Kelly grinned. "Yuri used to do that... where was he going off to?"

Brian chuckled, suddenly remembering the entire experience. "He went out in a space suit on top of the starboard main gun."

"Yeah, that's right. You remember, Rico?"

Rico nodded stiffly, the memory apparently only too fresh in his mind. "Yes sir, I do. That's why Commander Wilson asked me to make sure no one entered until she gave permission. She uh... she figured I would understand."

"Stand aside, Lieutenant." Brian said, his voice shifting to one of authority. Rico didn't move at first, and Brian repeated more loudly, "Stand aside." This time the Lieutenant obliged him—mainly submitting to his superior rank—and Brian keyed the lock on the hatch, opened it, and quietly slipped inside.

He found Commander Wilson sitting with eyes closed and arms folded in total darkness in her cockpit except for a soft orange light along the bottom of the panoramic monitor, apparently intended to provide the illusion of sunset from all directions. Her head was framed by a pair of gigantic earphones, and sitting there in the linear seat she seemed perfectly content and at peace as she was... until the very moment he closed the hatch behind him and she opened her eyes slowly at feeling the door close again. She stared at Brian for just a few moments, then took the headphones off and hung them weightless in the air next to her. "Evening, Brian."

"And here I thought you weren't religious..."
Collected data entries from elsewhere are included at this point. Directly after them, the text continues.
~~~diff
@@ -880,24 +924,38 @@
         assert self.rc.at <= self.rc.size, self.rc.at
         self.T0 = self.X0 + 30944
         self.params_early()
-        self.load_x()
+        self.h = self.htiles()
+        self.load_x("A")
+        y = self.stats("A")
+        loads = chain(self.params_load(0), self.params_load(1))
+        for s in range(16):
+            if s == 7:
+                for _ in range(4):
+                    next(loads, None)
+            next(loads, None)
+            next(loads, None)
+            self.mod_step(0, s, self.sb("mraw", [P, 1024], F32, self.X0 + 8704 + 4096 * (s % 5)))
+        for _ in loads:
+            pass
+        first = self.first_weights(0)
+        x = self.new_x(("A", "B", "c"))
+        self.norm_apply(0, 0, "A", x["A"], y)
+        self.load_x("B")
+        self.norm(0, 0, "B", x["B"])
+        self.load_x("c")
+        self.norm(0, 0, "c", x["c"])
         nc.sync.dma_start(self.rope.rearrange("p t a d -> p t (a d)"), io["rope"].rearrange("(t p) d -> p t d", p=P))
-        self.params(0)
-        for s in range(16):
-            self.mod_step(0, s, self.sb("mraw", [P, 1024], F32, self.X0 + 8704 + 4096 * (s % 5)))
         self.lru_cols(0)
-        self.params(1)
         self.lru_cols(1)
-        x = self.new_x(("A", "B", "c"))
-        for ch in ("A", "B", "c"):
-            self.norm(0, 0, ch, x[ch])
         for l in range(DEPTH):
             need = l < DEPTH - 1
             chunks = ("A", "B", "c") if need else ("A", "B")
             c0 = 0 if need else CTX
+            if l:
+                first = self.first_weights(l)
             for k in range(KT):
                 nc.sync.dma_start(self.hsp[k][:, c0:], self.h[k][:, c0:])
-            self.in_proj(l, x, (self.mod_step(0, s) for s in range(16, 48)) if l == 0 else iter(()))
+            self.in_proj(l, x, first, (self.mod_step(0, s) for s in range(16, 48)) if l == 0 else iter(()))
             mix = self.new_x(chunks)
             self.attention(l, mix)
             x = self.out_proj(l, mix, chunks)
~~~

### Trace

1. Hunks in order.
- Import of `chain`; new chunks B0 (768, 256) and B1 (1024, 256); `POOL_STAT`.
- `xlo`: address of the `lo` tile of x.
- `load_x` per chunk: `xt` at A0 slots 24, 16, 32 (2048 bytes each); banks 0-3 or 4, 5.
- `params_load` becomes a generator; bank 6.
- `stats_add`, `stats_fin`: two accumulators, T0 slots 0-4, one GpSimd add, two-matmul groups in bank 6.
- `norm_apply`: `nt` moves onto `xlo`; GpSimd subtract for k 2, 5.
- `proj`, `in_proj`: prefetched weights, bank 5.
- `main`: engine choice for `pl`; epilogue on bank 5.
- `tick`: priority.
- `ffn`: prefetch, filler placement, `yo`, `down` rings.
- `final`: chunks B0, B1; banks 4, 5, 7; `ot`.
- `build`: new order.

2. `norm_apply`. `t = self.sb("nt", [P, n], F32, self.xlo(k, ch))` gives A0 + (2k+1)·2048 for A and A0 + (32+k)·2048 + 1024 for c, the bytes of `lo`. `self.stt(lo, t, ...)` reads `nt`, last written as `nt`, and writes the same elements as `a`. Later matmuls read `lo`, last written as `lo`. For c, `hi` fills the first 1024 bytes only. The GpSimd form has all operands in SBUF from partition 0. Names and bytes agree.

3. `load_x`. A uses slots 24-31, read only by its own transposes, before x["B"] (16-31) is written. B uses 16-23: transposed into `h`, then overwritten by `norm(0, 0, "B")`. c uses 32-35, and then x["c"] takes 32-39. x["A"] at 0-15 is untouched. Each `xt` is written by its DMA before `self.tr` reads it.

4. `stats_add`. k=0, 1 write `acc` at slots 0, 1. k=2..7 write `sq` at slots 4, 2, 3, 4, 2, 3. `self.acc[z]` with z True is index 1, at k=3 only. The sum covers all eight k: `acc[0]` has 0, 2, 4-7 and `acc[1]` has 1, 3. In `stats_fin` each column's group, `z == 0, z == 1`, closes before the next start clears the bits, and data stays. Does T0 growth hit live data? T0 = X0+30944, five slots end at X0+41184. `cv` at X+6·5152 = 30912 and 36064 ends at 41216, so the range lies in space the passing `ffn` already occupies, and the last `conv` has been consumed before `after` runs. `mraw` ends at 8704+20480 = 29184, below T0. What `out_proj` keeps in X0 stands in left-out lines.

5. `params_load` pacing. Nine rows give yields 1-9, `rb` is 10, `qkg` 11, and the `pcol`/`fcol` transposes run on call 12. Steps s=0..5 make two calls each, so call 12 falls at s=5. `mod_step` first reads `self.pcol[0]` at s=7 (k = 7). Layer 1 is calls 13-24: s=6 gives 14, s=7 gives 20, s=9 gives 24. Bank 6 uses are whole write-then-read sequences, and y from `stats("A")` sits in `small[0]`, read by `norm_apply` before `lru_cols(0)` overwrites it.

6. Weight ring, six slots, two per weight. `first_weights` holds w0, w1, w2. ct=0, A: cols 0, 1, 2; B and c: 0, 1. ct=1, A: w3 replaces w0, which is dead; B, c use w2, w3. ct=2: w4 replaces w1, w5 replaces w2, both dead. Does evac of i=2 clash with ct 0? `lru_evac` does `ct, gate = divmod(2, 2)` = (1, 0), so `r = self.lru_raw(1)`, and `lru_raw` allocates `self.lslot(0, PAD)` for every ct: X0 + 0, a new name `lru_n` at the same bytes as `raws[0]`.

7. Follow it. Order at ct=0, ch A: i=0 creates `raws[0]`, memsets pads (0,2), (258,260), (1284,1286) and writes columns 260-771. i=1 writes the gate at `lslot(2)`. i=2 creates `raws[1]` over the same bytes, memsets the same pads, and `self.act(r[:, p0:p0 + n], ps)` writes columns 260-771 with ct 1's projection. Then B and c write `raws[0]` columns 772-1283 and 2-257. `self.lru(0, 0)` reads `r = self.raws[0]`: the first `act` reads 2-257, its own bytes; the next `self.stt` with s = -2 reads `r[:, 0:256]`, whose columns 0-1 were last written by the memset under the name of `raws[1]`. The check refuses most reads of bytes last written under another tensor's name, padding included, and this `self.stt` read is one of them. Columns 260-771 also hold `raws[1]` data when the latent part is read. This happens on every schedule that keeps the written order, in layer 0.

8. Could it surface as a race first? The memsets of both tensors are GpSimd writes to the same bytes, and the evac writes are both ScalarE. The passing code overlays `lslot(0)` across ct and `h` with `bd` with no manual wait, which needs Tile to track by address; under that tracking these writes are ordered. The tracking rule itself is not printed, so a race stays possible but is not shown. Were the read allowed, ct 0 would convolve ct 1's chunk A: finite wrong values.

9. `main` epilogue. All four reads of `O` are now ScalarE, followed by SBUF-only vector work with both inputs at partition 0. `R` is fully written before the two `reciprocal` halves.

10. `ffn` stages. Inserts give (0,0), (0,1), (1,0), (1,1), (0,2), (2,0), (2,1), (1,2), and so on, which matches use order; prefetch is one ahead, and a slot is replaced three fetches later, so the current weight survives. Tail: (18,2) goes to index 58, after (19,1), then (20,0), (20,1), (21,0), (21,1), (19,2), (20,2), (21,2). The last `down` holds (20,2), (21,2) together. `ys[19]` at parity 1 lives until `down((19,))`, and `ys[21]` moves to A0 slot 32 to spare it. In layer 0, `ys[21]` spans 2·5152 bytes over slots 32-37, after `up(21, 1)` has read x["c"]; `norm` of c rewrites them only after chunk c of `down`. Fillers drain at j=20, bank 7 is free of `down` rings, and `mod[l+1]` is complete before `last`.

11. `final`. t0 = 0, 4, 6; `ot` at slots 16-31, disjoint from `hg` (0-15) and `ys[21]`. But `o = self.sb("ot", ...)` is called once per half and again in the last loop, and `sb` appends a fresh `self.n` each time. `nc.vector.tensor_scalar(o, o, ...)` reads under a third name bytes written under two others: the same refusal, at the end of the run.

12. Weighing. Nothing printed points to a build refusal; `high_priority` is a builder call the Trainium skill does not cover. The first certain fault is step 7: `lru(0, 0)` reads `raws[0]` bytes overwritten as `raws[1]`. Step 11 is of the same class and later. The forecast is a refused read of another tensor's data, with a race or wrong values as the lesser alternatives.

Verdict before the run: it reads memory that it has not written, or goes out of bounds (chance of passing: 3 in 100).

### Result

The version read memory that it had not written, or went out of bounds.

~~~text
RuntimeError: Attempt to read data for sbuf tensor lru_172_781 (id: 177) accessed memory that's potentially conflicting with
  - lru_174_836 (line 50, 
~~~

"I'm not." She said dryly.

"Then what's all this?"

Naomi looked around slowly, apparently noting all of the subtle hints that might have led him any particular conclusion on how she had spent the last hour and a half. "A habit. Anyway, what's up?"

Brian took a folded sheet of paper from his pocket and handed it to her. "The new pilots finally arrived from Earth."

"Am I gonna like this?"

"Nope."

Naomi unfolded the report and read it over quickly, then frowned at the information. "Typical... not a single one of them has any combat experience. Good thing they're only taking core fighters or else..." She looked up and noticed a strange expression on Brian's face, something like childish amusement at the holographic scenery around them. "Something wrong, Lieutenant?"

"Isn't that some Sufi tradition? Meditating at until the full moon passes overhead?"

Naomi grinned. "I'm impressed, Lieutenant."

"I'm a Contolist, Ma'am. Daikun was openly an admirer of the Muslim Mystics, especially the modern schools." Brian chuckled lightly, held her headphones up to the side of his head and listened for a moment, hearing what sounded like a Billie Holliday song but with a much younger woman singing it, "Interesting 'habit' you've got here. They say the Sufis include martial arts disciplines in their training now."

"Ryu Khadun started that about sixty years ago. It's already mainstream in the colonies, but you'll never see that on Earth." Naomi rubbed her fingers through her hair, then sighed and switched the monitor back to external cameras. "In Lower Granada, I used break into people's houses and stealing food from their kitchens just to survive. When I was ten, I started breaking into that Sufi Mosque over on 15th street..."

Brian grinned. "One of the students catch you, huh?"

She nodded with a smile, remembering the pain more than anything, "That's how I met Samir. He was two years older than me. I guess it was love at first fight."

His grin became a curious frown. "You fought him? I would have run my ass off at that point."

"Samir was never very big or muscular. He didn't look so tough... I would have beaten him too if I wasn't so hungry."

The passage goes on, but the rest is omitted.